At my request, Im opens Spotify and keys in a few letters in search of the live version of the little smart-bomb of a song that Sony released in 2019. It will go down as one of the greatest middle fingers from an artist to their record label in Australian music history. She listens back to the lyrics to Dreamer, which were written from a place of deep frustration – only now, she can laugh at some of those lines that once caused her such pain.
I’m not that stupid, don’t need your advice
And I have a vision and I know the price
If I had to battle I’d fight to the end
I know what I want, I know who I am
As the song moves into its second half, Im bounces in her seat and beams, mimicking the keyboard chords that drive its ear-grabbing chorus. When Sony executives asked her about the subject of the song, Im told them it was written about her father.
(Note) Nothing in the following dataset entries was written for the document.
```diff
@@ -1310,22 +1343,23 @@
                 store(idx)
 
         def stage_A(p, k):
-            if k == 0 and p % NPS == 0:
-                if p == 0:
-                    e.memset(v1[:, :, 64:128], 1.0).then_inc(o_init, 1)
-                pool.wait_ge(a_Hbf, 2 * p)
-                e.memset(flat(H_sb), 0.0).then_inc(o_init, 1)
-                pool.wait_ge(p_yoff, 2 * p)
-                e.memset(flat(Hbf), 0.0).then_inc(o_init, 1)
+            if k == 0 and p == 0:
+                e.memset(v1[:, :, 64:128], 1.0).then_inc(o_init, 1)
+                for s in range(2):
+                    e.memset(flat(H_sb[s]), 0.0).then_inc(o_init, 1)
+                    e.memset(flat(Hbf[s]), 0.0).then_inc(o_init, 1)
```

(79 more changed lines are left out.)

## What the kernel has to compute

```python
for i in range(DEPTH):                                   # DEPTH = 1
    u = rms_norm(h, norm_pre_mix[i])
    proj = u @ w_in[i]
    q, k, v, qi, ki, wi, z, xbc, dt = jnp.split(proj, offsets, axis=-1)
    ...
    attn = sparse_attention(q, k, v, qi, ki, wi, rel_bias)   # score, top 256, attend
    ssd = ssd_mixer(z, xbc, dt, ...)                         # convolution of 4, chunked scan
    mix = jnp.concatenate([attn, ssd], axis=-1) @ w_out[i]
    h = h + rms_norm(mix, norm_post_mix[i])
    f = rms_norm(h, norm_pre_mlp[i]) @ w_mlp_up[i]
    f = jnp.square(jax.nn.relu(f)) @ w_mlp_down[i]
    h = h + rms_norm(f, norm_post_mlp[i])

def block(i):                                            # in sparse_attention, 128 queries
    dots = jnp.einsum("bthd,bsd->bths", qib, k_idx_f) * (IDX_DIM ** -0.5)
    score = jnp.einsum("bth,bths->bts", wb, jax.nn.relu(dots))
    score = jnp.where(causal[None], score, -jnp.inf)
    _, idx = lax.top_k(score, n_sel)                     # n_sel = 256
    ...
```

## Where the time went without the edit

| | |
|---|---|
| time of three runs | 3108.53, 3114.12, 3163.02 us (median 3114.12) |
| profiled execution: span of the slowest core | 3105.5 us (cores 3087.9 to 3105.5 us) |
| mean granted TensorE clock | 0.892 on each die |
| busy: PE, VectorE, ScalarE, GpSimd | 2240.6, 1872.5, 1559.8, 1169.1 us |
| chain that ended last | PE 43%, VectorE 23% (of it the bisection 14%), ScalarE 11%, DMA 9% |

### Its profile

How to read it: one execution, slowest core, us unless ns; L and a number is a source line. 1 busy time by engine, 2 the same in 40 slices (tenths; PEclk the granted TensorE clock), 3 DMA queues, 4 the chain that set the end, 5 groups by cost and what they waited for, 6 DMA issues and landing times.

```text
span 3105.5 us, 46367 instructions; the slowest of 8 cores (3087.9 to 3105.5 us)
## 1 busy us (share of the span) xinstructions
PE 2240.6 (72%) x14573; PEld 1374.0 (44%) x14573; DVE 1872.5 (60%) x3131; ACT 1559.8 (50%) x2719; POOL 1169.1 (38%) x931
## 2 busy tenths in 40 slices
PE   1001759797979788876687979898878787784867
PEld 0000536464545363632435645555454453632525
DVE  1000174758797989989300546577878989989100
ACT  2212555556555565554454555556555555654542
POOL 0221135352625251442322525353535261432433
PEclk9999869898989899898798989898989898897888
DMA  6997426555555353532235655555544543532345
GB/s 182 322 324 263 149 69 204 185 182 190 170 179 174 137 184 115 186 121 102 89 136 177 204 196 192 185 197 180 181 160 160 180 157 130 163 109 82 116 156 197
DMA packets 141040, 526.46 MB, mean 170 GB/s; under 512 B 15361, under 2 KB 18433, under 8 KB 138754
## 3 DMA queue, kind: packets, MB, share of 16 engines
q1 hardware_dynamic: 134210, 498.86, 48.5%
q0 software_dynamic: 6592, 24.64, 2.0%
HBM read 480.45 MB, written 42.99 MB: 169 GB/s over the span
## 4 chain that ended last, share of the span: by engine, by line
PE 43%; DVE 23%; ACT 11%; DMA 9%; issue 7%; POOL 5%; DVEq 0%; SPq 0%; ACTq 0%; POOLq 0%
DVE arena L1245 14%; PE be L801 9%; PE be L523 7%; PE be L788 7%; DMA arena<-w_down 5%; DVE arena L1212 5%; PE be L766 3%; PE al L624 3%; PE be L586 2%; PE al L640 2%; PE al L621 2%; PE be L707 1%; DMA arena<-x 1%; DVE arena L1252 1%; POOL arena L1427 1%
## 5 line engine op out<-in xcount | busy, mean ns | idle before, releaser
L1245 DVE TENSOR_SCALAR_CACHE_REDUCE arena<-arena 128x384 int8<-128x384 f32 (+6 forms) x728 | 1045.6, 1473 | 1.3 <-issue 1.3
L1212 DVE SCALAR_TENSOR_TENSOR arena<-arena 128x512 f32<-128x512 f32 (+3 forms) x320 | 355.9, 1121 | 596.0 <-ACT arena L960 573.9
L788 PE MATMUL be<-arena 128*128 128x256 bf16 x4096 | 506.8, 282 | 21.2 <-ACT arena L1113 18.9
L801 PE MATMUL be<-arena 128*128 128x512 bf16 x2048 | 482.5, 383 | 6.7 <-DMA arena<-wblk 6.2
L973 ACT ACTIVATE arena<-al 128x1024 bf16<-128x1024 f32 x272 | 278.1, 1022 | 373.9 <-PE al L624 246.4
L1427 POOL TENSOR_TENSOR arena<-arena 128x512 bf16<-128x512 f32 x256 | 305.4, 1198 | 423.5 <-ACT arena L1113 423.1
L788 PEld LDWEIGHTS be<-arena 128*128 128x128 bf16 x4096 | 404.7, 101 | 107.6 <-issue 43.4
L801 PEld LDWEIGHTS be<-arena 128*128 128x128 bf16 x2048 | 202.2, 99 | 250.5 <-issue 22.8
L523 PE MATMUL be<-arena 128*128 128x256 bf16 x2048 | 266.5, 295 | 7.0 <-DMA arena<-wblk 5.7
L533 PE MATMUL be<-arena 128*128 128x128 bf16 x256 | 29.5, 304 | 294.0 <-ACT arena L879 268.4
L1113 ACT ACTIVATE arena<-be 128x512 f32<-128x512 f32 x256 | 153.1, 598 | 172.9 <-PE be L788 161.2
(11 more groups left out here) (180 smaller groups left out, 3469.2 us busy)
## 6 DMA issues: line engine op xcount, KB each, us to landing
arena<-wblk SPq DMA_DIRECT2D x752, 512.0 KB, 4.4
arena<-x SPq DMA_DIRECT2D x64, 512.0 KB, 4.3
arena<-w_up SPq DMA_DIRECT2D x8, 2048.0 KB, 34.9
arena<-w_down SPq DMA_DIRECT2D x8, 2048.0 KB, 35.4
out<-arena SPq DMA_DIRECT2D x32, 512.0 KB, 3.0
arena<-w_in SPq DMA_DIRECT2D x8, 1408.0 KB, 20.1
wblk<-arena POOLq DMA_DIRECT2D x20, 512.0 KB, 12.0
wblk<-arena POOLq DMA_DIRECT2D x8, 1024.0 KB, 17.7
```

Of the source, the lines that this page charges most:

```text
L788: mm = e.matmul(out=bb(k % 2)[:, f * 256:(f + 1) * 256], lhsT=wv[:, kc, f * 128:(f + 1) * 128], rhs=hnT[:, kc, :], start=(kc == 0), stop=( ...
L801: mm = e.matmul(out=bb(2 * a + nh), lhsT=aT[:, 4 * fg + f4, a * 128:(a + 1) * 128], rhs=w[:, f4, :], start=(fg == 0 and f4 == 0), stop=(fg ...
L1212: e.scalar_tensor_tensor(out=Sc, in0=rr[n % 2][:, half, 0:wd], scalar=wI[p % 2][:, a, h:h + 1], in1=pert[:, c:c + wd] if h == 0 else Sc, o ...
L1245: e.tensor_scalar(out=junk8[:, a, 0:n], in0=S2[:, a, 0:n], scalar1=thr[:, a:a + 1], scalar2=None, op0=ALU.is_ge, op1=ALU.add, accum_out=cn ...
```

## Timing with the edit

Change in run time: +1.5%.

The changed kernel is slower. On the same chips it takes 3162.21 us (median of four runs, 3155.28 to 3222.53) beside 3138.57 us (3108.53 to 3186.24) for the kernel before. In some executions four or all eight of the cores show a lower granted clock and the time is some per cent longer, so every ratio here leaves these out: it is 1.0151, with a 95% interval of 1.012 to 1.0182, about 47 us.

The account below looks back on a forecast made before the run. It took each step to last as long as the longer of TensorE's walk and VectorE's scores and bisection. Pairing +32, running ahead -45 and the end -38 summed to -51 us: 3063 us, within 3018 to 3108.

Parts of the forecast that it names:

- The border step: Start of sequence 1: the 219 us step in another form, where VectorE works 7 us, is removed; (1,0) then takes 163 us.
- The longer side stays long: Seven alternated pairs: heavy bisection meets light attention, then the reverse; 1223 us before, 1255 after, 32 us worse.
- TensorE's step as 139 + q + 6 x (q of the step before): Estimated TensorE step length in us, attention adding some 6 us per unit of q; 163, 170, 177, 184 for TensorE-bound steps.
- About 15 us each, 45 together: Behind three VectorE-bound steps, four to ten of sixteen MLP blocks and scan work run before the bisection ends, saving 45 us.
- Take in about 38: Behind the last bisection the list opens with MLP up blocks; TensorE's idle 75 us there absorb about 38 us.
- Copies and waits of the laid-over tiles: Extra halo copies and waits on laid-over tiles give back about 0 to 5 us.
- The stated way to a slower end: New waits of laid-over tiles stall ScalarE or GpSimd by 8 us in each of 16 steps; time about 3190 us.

“I love my dad!” she says with a laugh. “He’s so supportive. But it’s so direct, and I’m really glad I put that out there. It’s like a bookmark in that chapter of my life. Otherwise maybe I’d forget, or maybe no one will believe me. But it was happening then. I wrote that song at the end of 2017, I reckon. It was bubbling up for so long. I’m just glad I’m out of there, and I’m able to talk about it like this.”
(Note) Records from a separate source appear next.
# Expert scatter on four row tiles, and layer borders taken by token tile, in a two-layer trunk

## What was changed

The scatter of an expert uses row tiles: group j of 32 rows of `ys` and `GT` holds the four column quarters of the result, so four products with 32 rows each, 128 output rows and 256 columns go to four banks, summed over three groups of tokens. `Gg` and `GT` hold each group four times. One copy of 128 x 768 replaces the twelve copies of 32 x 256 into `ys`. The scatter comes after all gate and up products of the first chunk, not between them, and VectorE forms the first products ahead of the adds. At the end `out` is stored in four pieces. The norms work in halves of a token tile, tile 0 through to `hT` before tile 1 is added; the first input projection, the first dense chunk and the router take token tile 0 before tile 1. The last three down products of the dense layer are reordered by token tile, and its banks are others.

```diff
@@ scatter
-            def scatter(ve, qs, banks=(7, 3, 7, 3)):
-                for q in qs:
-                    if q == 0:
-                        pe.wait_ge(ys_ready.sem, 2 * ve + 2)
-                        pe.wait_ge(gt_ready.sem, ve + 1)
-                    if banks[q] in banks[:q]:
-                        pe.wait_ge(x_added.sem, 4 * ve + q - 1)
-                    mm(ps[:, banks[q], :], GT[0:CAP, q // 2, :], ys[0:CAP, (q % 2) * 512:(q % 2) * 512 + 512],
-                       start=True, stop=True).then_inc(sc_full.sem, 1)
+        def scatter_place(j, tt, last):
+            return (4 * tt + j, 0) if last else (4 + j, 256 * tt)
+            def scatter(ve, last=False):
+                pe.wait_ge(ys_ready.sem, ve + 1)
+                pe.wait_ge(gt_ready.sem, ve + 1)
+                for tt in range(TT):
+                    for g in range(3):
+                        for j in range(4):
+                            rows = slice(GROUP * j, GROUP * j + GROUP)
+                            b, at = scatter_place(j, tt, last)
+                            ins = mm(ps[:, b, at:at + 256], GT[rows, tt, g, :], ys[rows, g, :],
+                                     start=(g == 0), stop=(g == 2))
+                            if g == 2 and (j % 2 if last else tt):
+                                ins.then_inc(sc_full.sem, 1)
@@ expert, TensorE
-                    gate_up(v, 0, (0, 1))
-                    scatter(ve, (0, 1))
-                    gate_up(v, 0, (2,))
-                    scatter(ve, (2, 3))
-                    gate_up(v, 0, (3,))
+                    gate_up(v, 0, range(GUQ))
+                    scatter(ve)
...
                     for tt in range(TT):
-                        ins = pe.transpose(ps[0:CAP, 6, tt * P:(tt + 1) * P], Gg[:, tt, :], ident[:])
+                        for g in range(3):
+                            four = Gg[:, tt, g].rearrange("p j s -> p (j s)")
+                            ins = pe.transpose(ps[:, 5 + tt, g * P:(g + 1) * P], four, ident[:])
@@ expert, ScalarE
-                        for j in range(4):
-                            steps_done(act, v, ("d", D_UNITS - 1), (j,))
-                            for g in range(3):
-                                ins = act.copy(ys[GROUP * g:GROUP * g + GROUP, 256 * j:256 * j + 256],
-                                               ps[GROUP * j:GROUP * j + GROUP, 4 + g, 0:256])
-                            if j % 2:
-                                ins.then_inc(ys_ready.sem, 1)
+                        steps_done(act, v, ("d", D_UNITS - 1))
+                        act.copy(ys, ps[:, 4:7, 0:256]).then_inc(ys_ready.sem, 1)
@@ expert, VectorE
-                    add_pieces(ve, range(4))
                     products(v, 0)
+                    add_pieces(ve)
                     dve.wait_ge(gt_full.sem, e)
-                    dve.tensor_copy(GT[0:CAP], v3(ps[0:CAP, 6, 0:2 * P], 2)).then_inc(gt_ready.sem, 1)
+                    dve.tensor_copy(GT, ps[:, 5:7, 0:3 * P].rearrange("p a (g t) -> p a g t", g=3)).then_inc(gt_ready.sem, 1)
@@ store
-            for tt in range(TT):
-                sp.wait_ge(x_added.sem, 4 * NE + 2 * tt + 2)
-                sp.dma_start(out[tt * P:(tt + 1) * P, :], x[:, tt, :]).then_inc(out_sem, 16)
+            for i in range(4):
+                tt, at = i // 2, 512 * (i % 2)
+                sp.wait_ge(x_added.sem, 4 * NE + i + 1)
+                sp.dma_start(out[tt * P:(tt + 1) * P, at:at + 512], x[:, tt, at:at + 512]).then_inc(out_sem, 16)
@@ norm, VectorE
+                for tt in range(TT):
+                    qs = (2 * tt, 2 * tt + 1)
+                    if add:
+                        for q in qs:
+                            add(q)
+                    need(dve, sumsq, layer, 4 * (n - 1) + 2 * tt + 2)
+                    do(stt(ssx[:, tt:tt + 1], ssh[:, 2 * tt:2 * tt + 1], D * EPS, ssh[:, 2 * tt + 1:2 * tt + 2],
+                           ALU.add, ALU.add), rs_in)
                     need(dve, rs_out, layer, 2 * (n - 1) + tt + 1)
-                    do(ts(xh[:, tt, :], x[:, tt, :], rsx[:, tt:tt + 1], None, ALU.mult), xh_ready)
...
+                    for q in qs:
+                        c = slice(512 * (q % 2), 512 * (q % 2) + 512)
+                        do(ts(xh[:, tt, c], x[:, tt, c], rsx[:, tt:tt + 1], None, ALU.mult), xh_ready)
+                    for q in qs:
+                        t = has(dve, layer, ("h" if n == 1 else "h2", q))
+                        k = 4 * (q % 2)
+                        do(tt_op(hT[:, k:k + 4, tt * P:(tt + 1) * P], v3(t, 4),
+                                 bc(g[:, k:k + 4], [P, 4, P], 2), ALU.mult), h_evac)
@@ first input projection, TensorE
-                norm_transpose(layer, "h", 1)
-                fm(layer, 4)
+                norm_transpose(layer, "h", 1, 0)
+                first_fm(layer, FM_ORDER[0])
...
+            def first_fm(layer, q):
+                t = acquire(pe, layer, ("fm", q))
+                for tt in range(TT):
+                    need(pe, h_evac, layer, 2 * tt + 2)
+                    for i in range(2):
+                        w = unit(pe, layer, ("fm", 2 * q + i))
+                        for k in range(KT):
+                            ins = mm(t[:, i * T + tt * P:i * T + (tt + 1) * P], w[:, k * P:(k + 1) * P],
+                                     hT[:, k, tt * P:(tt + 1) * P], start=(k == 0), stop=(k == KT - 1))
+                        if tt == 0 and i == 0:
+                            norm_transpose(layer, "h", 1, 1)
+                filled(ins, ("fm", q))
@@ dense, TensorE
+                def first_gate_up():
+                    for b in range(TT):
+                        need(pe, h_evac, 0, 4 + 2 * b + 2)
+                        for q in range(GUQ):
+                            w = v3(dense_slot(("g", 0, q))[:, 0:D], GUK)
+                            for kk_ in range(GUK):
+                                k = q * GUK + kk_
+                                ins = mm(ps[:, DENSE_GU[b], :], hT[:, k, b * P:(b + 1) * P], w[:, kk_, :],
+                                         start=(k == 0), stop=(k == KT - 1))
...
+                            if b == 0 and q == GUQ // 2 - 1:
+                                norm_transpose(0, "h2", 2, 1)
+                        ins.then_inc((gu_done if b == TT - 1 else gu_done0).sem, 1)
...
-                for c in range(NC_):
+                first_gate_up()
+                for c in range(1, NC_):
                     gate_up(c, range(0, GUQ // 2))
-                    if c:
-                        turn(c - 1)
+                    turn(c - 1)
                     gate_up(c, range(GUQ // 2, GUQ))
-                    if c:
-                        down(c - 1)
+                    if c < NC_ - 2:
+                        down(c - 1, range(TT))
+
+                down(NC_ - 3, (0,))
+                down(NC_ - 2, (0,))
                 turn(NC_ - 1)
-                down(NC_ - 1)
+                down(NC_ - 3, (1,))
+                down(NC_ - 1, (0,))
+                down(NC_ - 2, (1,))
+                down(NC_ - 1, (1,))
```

Now, Im is done talking about the past. She’s impatient to show me unreleased songs. Her right hand is poised, hovering over the space bar, growing mildly impatient at my incessant questioning about things that happened years ago. Finally I relent, and it’s only then that the transformation in her is truly complete. With her right middle finger, the master pianist manipulates her way into a nest of a computer files containing the art she’s been waiting years for the world to hear.
Im taps her finger twice to cue the file, then uses her left hand to crank up the volume on her stereo system. As a new song plays, she leans back in her chair and listens, and the look that settles on her face is a striking portrait of contentment and pride. At last, she is free.